> _Work required_: Each line below that includes the word "prediction" is to be reported.

> _Data excerpts_:
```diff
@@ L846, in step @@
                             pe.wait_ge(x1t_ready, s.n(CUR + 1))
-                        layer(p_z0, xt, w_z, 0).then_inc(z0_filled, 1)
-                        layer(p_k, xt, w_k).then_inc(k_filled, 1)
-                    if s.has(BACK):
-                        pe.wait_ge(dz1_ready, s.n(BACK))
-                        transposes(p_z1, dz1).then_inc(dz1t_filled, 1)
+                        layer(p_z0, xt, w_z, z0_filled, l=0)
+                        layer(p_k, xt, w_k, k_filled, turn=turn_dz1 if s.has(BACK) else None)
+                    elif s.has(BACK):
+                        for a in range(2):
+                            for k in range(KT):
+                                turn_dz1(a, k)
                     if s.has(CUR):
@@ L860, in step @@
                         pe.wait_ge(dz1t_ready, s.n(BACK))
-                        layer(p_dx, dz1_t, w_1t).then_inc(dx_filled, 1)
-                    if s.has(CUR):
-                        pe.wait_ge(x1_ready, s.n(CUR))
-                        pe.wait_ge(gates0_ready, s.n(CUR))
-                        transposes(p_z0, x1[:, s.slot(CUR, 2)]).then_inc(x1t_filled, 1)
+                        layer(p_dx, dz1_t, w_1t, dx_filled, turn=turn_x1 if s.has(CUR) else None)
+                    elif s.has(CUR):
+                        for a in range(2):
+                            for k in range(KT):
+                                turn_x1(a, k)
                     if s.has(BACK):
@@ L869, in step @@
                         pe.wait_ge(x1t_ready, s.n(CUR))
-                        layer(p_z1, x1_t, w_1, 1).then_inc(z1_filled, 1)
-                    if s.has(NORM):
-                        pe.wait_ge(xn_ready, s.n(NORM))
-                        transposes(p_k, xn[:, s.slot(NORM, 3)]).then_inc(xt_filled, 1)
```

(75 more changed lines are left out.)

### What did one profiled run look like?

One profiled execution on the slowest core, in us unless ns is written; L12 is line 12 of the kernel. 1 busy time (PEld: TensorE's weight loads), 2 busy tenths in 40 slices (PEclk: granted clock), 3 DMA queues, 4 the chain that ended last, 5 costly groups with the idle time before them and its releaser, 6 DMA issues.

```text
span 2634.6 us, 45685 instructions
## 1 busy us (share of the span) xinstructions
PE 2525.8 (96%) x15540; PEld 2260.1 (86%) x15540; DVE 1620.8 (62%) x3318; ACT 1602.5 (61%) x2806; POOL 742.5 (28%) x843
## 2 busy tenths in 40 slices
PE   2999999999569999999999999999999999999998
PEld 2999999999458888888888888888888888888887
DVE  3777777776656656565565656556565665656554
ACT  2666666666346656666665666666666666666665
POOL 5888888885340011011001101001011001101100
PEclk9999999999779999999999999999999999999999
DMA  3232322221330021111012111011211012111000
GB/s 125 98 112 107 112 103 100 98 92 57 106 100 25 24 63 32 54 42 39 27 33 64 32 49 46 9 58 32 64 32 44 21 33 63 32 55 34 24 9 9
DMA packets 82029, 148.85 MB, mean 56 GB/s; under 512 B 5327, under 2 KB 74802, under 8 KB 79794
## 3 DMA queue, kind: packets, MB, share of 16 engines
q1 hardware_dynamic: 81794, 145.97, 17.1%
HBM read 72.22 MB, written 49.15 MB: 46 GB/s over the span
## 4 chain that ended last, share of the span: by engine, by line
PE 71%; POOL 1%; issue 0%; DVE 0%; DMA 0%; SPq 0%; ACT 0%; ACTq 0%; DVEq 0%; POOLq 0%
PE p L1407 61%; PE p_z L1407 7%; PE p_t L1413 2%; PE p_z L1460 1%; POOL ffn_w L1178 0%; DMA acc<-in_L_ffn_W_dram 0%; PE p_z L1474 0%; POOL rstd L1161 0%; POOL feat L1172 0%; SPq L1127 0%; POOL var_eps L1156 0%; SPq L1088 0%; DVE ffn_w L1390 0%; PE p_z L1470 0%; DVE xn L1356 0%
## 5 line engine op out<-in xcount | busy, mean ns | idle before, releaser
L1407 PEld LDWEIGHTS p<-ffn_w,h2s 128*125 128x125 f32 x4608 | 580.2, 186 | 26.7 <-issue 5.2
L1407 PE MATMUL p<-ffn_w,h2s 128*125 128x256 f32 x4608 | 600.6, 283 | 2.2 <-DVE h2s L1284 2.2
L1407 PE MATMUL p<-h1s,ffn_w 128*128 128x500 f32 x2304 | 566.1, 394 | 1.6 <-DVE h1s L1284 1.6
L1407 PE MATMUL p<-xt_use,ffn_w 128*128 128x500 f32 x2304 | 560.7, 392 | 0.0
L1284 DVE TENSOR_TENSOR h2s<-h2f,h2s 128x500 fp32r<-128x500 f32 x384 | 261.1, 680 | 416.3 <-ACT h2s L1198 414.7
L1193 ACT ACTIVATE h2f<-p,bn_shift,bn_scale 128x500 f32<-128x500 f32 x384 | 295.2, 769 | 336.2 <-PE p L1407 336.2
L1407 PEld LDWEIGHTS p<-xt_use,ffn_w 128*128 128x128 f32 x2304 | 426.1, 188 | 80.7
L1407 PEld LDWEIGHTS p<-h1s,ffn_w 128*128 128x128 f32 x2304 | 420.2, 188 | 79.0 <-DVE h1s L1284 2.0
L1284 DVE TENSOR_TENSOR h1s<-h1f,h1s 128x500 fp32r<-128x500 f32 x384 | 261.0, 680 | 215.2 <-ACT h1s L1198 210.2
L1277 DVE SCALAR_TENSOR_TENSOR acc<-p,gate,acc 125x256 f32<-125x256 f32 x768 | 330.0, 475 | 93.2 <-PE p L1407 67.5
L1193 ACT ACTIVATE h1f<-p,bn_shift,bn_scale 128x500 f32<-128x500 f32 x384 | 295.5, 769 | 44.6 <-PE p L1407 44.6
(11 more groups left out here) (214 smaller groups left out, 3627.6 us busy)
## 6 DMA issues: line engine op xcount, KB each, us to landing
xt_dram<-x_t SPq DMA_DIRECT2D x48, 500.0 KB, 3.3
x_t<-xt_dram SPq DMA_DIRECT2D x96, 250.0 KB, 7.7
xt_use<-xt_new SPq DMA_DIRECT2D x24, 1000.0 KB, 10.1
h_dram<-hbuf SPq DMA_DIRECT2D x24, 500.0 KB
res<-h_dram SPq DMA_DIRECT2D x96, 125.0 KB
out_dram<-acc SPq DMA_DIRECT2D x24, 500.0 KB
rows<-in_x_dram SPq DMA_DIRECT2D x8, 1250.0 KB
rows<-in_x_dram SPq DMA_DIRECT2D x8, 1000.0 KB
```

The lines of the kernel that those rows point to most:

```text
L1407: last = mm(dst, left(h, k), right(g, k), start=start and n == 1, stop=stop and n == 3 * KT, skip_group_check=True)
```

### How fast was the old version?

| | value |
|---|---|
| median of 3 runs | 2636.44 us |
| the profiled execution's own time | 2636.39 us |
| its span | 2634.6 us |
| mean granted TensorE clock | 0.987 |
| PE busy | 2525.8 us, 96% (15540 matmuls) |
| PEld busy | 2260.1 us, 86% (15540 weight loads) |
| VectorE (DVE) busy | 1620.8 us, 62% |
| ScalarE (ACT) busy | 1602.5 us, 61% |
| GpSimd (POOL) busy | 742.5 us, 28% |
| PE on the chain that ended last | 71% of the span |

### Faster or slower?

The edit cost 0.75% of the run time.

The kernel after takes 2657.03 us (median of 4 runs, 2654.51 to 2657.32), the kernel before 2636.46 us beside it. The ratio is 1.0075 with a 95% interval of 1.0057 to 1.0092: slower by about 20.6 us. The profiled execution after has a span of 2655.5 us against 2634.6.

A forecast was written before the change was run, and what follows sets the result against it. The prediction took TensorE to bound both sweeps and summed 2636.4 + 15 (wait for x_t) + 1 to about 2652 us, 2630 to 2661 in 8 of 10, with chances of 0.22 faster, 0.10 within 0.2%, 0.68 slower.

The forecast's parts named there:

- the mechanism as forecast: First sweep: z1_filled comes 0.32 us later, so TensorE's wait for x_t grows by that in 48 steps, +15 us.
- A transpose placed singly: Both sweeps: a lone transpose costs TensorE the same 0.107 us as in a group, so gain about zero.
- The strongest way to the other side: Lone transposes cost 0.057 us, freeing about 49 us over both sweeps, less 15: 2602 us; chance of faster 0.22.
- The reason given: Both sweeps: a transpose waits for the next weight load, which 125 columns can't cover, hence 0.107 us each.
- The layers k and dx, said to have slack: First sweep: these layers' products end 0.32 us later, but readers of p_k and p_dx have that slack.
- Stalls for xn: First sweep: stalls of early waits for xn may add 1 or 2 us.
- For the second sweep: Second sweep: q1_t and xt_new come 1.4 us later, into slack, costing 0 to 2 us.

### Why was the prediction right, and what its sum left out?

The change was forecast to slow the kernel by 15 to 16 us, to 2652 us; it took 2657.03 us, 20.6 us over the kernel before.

> _Task output_:
A forecast was written before the change was run, and what follows sets the result against it. The prediction took TensorE to bound both sweeps and summed 2636.4 + 15 (wait for x_t) + 1 to about 2652 us, 2630 to 2661 in 8 of 10, with chances of 0.22 faster, 0.10 within 0.2%, 0.68 slower.
### Why was the prediction right, and what its sum left out?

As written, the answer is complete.